Dirac quasiparticles and spin-lattice relaxation in the mixed state

TL;DR

This paper uses quantum-mechanical calculations to analyze spin-lattice relaxation in high-Tc cuprate superconductors, revealing non-monotonic behaviors that challenge previous semiclassical interpretations and the role of antiferromagnetic fluctuations.

Contribution

It introduces a quantum-mechanical approach using the Franz-Tesanovic gauge transformation to study spin relaxation, providing new insights into the excitations in the mixed state of high-Tc superconductors.

Findings

Non-monotonic temperature and frequency dependence of relaxation rates

Results differ from semiclassical Doppler-shifted models

Challenges the role of antiferromagnetic fluctuations as primary excitations

Abstract

We present the results of quantum-mechanical calculations, using the singular gauge transformation of Franz and Tesanovic, of the rate of planar Cu spin-lattice relaxation due to electron spin-flip scattering in the mixed state of high-Tc cuprate superconductors.
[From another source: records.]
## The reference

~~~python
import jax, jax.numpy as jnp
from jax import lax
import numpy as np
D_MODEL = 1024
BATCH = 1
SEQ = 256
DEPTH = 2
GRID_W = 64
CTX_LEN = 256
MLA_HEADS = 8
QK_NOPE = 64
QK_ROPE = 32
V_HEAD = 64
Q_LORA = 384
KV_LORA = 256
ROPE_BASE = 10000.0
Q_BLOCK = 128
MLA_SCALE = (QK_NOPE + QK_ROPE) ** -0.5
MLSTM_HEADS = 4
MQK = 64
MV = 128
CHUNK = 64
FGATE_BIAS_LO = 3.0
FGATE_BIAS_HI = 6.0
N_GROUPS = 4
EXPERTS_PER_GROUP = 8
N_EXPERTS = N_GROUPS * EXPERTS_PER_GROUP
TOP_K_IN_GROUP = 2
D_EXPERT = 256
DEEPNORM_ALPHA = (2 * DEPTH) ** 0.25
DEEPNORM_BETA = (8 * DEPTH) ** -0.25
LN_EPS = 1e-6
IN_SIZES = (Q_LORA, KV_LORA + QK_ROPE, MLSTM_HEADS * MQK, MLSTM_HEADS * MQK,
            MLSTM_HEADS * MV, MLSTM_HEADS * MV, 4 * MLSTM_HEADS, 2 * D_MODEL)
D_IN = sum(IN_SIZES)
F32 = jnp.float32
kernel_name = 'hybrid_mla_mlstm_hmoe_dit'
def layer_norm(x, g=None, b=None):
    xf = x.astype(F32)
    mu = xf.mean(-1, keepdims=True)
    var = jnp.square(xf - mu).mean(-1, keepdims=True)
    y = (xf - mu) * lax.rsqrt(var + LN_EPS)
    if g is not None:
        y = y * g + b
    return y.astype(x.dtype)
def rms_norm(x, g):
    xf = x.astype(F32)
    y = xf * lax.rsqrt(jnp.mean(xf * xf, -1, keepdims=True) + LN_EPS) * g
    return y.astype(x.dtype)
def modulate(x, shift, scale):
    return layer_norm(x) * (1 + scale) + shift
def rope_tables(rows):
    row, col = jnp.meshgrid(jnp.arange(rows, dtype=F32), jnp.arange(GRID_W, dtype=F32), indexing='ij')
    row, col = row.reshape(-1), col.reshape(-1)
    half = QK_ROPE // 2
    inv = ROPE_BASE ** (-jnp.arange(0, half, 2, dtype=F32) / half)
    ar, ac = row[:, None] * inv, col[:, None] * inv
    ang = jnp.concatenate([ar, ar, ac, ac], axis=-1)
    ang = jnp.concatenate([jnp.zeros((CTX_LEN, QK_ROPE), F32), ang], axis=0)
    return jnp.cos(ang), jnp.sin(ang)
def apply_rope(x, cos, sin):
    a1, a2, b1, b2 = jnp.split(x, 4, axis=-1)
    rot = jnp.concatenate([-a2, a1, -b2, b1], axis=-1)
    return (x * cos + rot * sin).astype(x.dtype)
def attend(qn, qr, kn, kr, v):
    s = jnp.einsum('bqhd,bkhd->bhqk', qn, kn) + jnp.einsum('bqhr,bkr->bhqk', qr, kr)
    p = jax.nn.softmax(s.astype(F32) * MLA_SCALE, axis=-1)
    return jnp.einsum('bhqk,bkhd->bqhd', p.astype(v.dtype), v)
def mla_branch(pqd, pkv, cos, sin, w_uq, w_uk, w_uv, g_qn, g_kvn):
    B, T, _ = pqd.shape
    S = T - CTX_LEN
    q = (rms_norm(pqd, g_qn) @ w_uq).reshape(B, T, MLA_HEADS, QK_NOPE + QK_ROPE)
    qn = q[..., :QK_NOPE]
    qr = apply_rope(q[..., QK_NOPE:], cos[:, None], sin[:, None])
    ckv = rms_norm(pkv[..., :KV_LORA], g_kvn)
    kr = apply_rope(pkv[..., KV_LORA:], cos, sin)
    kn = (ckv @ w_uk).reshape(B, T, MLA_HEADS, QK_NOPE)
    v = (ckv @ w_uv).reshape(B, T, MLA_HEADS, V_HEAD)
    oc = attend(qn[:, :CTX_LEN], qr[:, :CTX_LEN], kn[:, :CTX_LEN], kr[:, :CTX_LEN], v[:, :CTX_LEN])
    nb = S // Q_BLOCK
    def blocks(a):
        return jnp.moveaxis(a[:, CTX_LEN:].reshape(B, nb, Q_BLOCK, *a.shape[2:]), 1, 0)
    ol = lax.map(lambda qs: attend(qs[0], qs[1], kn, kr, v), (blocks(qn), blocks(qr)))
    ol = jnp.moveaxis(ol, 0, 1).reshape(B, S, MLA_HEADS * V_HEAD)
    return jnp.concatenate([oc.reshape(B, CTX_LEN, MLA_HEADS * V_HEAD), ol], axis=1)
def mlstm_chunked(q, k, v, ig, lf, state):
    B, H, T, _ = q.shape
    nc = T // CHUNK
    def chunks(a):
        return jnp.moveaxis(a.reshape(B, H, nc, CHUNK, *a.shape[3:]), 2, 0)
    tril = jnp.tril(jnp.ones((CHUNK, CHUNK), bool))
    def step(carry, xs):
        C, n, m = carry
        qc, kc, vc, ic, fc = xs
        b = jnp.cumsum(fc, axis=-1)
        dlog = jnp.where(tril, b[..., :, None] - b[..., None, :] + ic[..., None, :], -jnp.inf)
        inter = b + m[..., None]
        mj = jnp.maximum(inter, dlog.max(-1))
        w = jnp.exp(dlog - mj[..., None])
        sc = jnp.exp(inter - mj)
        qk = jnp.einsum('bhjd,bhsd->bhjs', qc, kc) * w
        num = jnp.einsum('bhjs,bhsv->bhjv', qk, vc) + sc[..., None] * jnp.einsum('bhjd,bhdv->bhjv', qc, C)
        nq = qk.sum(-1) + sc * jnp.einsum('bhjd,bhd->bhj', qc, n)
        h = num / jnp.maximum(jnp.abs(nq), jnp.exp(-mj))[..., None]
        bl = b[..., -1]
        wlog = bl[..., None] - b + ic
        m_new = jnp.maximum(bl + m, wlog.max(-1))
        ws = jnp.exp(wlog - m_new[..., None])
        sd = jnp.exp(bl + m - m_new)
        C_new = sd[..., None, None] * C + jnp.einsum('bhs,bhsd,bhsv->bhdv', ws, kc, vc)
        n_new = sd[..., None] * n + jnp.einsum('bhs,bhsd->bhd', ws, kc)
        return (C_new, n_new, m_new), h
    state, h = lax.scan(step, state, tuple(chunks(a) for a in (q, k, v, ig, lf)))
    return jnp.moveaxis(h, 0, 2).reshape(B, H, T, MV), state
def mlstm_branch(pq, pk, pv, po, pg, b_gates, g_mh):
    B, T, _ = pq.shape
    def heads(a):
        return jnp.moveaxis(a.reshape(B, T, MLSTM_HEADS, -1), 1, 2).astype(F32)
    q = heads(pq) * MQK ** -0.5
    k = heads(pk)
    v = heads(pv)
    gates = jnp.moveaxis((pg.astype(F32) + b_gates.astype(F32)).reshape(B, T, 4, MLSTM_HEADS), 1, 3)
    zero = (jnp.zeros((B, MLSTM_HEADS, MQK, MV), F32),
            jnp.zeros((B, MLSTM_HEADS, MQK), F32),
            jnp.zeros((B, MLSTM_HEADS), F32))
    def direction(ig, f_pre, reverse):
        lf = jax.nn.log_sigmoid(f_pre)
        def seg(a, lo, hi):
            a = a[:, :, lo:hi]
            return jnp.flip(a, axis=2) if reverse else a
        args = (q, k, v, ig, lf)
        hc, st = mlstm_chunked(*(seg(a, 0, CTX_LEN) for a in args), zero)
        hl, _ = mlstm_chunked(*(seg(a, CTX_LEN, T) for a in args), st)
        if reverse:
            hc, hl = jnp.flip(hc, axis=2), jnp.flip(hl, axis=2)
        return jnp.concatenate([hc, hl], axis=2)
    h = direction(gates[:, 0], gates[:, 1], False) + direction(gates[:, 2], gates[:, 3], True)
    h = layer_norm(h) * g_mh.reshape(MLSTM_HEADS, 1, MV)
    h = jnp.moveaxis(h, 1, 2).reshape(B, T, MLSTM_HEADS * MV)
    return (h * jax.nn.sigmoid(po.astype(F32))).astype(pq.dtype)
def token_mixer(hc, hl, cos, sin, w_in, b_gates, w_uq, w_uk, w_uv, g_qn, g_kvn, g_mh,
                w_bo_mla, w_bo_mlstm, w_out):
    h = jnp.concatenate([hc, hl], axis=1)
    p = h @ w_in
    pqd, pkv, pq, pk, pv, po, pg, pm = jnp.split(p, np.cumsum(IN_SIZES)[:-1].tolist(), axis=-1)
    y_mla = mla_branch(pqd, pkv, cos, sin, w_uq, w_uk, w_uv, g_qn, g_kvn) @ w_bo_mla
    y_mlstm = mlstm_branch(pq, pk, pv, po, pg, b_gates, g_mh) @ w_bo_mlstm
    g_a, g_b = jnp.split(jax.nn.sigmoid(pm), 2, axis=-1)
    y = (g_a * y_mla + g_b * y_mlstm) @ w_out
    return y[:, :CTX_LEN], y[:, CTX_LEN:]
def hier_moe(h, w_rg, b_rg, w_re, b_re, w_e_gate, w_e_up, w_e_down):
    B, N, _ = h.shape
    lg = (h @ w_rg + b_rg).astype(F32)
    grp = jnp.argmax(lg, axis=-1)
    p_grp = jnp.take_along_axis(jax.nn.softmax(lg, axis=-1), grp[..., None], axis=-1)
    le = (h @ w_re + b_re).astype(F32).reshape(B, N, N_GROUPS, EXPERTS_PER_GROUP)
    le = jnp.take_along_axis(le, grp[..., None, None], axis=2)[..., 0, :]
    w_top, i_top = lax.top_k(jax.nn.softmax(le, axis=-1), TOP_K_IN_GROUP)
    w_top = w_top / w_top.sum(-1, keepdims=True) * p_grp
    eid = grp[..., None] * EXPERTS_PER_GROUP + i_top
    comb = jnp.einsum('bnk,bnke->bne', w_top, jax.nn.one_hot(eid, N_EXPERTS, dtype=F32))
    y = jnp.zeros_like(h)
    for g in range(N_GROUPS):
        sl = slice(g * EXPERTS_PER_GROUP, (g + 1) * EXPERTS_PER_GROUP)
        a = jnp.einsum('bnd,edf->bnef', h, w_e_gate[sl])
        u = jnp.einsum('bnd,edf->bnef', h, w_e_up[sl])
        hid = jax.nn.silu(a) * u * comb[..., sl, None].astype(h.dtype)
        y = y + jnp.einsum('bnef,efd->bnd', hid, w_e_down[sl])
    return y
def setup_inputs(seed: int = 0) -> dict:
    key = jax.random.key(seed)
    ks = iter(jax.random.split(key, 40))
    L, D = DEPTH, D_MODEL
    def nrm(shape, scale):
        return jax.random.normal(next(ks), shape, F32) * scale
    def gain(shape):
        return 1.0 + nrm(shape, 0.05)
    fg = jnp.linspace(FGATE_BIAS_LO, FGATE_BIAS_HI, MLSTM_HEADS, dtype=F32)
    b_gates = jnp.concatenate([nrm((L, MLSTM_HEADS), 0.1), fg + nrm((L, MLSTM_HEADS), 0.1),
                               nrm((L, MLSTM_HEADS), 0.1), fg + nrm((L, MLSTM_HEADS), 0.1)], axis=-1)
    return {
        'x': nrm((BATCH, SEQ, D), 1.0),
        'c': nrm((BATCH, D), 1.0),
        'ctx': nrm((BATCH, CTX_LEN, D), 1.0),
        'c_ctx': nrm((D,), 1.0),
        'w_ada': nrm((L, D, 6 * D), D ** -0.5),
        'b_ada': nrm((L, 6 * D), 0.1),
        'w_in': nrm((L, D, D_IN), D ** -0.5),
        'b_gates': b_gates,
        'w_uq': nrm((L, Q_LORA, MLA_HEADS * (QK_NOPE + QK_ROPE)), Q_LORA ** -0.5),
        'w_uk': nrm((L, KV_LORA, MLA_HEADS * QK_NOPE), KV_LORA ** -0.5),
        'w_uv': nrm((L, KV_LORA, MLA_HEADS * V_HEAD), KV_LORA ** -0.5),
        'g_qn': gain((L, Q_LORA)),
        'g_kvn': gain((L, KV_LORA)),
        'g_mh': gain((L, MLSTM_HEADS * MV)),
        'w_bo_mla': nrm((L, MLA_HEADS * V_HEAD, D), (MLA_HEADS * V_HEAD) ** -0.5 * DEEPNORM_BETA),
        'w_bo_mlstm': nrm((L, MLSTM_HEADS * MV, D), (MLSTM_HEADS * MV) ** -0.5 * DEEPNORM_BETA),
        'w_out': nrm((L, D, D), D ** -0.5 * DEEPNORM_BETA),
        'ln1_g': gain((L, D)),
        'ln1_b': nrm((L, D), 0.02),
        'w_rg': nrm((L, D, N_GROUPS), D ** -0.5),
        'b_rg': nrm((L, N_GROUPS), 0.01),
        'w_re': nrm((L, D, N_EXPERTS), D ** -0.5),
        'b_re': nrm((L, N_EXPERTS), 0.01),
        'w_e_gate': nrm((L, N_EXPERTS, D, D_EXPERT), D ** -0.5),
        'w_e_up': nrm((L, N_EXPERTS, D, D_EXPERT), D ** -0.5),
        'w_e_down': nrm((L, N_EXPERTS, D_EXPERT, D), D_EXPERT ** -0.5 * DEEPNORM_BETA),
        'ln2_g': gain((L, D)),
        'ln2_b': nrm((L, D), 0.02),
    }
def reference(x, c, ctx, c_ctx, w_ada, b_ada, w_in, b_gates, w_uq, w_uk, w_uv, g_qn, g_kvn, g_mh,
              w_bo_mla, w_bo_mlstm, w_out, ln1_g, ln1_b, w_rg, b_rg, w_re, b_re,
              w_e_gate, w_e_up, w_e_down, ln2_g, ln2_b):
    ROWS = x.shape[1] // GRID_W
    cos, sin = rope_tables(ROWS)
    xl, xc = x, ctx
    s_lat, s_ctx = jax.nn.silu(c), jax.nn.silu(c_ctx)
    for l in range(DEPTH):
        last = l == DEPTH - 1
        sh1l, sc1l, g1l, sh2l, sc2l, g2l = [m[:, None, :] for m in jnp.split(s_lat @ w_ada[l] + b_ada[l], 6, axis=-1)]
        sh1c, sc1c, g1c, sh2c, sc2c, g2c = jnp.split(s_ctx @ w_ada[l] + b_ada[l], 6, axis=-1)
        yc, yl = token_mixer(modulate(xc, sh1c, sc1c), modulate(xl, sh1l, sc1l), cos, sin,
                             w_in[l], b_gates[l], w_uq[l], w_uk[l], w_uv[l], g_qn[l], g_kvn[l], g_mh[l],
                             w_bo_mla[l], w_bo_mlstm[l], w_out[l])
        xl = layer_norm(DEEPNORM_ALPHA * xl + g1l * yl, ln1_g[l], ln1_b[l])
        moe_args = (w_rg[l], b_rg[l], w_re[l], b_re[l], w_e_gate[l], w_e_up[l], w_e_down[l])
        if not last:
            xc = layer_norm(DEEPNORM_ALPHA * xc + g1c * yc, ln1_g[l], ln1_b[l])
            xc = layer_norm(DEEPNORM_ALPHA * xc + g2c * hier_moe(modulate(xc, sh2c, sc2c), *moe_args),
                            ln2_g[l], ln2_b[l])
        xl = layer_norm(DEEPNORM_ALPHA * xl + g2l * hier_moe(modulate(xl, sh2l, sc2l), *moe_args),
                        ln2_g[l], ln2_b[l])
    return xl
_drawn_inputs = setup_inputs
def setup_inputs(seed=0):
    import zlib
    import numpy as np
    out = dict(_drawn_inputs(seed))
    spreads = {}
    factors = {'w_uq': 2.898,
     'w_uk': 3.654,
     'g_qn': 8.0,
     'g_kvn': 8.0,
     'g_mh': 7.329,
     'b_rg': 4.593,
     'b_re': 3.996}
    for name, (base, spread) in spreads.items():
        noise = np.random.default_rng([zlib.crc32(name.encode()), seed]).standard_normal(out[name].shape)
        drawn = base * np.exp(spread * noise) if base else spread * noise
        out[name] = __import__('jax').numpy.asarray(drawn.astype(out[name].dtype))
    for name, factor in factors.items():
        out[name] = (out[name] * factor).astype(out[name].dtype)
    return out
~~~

The results show a non-monotonic temperature and frequency dependence that differs markedly from semiclassical Doppler-shifted results and challenges the assertion that recent experimental observations of the rate of planar Cu and O spin-lattice relaxation in the mixed state of YBCO point to antiferromagnetic spin fluctuations as a better candidate for the elementary excitations of the superconducting state.